Henning Krause

Decomposing thick subcategories of the stable module category

Abstract.
Let $\underline{\text{\rm mod}}kG$ be the stable category of finitely 
generated modular representations of a finite group $G$ over a field $k$.
We prove a Krull--Schmidt theorem for thick subcategories of 
$\underline{\text{\rm mod}}kG$. It is shown that every thick tensor-ideal
$\mathcal C$ of $\underline{\text{\rm mod}}kG$ (i.e. a thick subcategory
which is a tensor ideal) has a (usually infinite) unique decomposition
$\mathcal C = \coprod_{i\in I}\mathcal C_i$ into indecomposable thick
tensor-ideals. This decomposition follows from a decomposition of the
corresponding idempotent $kG$-module $E_{\mathcal C}$ into indecomposable
modules.

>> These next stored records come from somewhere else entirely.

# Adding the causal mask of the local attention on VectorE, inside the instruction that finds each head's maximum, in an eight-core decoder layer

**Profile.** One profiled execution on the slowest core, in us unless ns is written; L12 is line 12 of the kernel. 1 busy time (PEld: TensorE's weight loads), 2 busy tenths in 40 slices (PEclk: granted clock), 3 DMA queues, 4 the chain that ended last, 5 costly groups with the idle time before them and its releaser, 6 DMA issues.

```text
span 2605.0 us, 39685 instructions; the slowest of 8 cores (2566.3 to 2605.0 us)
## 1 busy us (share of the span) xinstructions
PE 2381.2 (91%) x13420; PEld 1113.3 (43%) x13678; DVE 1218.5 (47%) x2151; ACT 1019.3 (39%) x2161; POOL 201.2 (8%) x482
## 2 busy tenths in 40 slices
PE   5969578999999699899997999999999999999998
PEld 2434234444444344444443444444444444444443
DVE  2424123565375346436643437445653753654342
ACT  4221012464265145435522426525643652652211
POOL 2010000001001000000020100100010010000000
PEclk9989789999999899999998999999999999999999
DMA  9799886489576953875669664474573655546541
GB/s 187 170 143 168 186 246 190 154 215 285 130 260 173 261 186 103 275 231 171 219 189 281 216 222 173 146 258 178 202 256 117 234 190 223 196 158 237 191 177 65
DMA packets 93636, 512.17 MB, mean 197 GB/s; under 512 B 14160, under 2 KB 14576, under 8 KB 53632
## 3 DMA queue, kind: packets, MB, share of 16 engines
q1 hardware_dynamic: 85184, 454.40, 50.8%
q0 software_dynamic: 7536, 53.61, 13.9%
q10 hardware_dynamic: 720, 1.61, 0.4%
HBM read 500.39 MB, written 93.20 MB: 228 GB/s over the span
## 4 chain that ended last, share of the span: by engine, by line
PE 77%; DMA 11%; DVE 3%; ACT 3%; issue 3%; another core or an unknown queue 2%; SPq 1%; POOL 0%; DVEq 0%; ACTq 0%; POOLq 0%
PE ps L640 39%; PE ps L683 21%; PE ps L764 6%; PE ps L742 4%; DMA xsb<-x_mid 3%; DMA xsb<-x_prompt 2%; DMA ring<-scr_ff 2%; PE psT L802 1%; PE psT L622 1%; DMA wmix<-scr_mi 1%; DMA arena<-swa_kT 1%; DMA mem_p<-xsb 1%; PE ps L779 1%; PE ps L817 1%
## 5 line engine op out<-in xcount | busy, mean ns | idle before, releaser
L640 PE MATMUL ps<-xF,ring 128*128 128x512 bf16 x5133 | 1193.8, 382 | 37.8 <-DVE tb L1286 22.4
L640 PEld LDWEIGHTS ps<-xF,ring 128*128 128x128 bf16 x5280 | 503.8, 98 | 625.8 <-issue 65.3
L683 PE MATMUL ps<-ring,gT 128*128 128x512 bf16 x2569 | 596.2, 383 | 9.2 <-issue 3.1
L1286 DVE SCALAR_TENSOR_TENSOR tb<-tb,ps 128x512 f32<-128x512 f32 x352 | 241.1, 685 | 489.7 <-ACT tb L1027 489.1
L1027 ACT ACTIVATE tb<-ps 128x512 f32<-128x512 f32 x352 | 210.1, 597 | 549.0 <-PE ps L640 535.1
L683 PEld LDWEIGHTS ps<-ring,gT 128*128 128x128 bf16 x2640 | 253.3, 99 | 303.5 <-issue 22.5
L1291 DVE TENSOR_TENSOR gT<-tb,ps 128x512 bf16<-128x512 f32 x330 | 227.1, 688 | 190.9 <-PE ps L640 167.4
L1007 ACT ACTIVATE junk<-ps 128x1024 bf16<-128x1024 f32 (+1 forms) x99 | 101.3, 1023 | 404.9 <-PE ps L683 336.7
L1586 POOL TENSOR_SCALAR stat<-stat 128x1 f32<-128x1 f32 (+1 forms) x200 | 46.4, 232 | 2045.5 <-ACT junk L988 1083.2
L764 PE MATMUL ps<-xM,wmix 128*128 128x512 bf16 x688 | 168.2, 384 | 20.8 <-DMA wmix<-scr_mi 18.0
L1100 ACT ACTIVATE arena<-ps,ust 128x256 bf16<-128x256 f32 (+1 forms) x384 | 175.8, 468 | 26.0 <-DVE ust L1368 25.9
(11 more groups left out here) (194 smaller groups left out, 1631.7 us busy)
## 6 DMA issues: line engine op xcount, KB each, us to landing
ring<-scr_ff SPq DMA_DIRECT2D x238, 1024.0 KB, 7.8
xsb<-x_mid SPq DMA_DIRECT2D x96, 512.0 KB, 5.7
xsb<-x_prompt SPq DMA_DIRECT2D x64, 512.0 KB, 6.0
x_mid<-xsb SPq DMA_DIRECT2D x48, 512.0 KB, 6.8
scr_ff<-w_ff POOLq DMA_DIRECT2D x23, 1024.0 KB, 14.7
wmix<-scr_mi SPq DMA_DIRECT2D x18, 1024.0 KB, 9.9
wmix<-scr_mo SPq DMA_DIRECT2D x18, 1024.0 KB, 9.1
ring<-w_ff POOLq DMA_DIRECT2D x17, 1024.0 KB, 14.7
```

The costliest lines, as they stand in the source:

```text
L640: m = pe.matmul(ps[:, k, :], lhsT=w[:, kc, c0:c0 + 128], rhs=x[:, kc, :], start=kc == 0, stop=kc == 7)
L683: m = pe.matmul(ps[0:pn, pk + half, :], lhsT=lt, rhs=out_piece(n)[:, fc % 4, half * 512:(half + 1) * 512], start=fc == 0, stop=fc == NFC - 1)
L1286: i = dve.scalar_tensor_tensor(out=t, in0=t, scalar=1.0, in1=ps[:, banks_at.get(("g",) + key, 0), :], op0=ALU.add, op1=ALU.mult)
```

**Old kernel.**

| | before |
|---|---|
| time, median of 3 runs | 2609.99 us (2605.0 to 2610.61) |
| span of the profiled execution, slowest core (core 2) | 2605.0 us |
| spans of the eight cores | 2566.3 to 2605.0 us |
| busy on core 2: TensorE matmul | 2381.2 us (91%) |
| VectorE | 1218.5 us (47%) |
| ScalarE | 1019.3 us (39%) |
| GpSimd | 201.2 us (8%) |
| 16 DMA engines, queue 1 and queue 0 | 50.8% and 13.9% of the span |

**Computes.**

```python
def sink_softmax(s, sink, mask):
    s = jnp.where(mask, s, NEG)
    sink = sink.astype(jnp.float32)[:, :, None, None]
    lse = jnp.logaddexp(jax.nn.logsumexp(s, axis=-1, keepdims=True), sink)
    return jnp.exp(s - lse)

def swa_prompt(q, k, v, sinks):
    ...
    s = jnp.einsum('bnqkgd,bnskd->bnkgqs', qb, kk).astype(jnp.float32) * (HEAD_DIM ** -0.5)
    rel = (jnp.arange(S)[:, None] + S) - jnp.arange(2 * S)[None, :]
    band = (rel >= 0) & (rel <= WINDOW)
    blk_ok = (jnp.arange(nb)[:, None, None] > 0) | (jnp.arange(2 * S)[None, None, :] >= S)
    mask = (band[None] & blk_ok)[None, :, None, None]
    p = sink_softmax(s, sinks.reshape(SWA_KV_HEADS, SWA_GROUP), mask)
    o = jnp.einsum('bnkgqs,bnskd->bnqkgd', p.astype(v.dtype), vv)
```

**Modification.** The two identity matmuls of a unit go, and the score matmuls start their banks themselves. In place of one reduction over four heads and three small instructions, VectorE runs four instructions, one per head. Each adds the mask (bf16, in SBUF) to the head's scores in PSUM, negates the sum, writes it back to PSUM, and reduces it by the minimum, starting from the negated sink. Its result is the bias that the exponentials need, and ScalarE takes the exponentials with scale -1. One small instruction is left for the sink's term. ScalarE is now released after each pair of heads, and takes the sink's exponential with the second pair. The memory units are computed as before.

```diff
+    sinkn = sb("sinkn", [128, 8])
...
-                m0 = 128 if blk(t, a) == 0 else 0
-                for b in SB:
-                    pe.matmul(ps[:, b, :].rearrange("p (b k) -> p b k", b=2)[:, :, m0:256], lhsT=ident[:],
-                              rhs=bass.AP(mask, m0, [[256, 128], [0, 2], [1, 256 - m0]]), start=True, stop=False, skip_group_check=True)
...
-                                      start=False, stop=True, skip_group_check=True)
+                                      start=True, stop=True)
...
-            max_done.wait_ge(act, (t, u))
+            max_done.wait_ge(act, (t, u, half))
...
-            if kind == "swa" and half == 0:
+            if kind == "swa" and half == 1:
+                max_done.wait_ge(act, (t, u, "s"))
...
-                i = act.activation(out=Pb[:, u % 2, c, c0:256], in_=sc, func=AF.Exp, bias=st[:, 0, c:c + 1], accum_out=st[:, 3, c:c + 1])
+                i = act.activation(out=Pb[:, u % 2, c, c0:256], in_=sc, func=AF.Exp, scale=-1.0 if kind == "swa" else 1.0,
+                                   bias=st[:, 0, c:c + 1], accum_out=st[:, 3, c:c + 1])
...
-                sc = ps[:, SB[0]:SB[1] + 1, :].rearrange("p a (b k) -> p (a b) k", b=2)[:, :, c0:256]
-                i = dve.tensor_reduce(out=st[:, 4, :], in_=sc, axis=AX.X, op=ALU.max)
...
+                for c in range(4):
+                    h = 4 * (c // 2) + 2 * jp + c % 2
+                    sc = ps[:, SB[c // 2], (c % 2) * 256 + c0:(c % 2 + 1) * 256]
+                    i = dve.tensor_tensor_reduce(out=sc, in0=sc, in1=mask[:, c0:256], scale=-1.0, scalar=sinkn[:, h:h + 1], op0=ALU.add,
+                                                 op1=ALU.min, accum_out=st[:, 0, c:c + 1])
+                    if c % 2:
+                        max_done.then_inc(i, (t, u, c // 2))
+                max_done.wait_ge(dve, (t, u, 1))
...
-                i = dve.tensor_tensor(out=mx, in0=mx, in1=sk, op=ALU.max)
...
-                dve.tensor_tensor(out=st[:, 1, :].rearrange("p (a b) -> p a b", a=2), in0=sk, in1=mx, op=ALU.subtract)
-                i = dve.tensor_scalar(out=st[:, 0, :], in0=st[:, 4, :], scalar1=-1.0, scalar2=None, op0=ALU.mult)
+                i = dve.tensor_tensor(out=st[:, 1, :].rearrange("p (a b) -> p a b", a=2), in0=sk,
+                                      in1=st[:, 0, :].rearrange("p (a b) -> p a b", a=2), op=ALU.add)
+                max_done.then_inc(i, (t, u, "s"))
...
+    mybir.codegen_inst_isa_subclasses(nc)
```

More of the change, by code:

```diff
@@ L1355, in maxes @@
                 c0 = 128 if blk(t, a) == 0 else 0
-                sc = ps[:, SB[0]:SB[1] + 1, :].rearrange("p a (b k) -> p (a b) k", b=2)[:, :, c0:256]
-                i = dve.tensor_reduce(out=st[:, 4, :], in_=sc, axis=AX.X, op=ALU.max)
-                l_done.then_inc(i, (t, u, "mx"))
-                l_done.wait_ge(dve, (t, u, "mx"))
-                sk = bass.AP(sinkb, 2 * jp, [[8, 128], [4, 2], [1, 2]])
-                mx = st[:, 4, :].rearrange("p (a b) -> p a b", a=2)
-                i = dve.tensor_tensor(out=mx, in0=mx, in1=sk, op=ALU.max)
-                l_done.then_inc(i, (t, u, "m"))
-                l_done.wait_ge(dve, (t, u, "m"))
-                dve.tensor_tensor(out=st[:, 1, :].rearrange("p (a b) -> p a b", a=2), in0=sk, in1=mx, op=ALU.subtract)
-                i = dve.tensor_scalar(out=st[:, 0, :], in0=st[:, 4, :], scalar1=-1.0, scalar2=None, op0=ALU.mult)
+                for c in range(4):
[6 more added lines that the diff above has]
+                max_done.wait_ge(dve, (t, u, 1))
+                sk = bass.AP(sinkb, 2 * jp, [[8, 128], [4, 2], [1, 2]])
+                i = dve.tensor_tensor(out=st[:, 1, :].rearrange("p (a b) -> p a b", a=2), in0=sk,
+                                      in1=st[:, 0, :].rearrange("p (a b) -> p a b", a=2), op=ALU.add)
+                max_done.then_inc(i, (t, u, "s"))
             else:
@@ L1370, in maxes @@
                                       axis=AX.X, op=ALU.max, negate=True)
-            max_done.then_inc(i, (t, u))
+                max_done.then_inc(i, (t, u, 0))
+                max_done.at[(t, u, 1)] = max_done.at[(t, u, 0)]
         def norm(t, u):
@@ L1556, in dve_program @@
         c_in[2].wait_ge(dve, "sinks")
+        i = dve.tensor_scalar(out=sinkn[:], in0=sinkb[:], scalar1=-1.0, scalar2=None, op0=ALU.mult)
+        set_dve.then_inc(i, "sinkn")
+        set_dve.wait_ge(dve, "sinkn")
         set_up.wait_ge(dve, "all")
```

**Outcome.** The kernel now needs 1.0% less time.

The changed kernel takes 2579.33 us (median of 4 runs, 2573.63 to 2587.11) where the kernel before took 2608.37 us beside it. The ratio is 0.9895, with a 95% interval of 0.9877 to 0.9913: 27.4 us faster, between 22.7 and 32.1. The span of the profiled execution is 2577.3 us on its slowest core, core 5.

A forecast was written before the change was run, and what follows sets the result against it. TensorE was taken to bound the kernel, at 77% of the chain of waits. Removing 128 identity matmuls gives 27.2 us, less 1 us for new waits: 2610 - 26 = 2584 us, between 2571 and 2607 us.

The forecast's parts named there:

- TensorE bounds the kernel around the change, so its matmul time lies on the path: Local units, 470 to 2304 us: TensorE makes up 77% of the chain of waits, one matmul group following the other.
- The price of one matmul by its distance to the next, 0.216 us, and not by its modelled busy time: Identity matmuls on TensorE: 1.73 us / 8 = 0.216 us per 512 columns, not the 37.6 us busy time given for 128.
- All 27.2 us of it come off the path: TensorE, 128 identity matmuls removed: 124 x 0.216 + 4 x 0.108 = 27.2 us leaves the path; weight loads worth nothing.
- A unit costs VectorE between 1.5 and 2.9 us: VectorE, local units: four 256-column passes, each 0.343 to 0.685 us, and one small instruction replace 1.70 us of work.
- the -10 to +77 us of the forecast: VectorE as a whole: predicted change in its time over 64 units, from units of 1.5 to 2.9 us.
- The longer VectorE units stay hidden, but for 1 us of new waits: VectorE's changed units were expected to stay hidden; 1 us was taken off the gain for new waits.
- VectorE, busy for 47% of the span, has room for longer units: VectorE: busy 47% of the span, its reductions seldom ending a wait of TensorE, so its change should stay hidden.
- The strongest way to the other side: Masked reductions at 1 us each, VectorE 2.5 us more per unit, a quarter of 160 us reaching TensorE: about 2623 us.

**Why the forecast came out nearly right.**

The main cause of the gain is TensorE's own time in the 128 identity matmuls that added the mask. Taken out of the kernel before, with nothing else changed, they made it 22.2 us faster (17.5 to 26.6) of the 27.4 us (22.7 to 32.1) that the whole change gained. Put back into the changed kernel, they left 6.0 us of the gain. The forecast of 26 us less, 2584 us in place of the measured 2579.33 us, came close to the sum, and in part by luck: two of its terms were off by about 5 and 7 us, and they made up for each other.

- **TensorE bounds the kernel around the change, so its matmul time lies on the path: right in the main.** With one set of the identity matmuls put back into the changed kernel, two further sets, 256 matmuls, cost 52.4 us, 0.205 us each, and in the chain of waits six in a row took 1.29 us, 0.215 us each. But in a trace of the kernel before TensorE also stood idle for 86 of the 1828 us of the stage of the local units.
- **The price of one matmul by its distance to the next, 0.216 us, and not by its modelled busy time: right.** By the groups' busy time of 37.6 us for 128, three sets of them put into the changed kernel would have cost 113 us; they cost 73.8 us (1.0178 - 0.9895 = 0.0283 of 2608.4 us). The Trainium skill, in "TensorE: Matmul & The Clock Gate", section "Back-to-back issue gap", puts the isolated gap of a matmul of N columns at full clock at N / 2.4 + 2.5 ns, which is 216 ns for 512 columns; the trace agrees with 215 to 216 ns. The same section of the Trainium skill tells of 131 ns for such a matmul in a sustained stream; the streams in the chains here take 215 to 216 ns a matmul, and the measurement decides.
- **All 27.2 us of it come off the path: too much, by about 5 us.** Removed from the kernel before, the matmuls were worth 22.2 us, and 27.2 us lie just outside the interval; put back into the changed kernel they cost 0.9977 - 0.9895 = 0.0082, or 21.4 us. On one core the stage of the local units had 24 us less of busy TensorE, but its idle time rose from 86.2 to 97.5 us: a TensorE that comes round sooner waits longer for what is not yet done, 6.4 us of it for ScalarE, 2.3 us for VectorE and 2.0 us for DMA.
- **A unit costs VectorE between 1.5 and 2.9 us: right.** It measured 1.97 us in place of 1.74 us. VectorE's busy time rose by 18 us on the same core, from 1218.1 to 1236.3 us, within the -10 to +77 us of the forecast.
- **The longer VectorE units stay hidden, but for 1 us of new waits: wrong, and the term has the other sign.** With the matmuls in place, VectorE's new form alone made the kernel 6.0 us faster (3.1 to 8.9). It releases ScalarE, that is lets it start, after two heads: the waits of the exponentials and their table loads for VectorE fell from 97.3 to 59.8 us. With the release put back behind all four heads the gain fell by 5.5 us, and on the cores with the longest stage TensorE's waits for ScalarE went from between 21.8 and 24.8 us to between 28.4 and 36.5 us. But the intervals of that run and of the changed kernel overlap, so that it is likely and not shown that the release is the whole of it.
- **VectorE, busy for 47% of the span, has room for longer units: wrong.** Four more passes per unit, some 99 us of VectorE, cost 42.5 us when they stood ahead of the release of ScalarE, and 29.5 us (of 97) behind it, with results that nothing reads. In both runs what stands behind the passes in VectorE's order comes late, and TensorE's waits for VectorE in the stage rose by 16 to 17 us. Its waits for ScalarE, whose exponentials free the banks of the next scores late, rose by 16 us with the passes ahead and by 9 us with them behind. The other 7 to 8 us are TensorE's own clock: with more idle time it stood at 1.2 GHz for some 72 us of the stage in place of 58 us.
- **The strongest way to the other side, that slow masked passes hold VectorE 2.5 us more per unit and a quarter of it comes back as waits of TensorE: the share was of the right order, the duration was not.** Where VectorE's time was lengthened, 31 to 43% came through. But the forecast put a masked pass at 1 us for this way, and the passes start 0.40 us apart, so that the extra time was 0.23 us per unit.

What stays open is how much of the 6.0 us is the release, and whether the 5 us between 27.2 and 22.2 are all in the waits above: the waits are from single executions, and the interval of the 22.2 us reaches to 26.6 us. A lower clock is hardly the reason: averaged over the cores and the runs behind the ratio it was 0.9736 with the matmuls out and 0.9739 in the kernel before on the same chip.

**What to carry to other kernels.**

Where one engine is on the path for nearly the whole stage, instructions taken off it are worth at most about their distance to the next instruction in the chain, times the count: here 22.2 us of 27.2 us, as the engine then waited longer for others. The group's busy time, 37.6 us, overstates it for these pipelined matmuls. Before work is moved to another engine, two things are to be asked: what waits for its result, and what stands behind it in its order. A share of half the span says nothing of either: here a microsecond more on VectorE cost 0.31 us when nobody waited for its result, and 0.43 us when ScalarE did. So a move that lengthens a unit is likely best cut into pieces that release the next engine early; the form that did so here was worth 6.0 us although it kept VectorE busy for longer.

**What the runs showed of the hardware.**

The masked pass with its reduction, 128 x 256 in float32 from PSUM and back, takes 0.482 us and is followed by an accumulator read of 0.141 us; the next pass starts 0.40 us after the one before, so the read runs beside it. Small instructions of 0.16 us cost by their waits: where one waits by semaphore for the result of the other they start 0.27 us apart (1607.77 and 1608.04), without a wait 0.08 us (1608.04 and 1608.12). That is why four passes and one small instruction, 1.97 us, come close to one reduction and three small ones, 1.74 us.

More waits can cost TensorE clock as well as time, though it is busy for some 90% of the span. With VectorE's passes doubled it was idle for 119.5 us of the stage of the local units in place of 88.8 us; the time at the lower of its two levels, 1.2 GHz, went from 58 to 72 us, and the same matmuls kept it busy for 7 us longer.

If $\mathcal C = \mathcal C_W$ is the thick tensor-ideal
corresponding to a closed homogeneous subvariety $W$ of the maximal
ideal spectrum of the cohomology ring $H^*(G,k)$, then the decomposition
of $\mathcal C$ reflects the decomposition $W = \bigcup_{i=1}^n W_i$
of $W$ into connected components.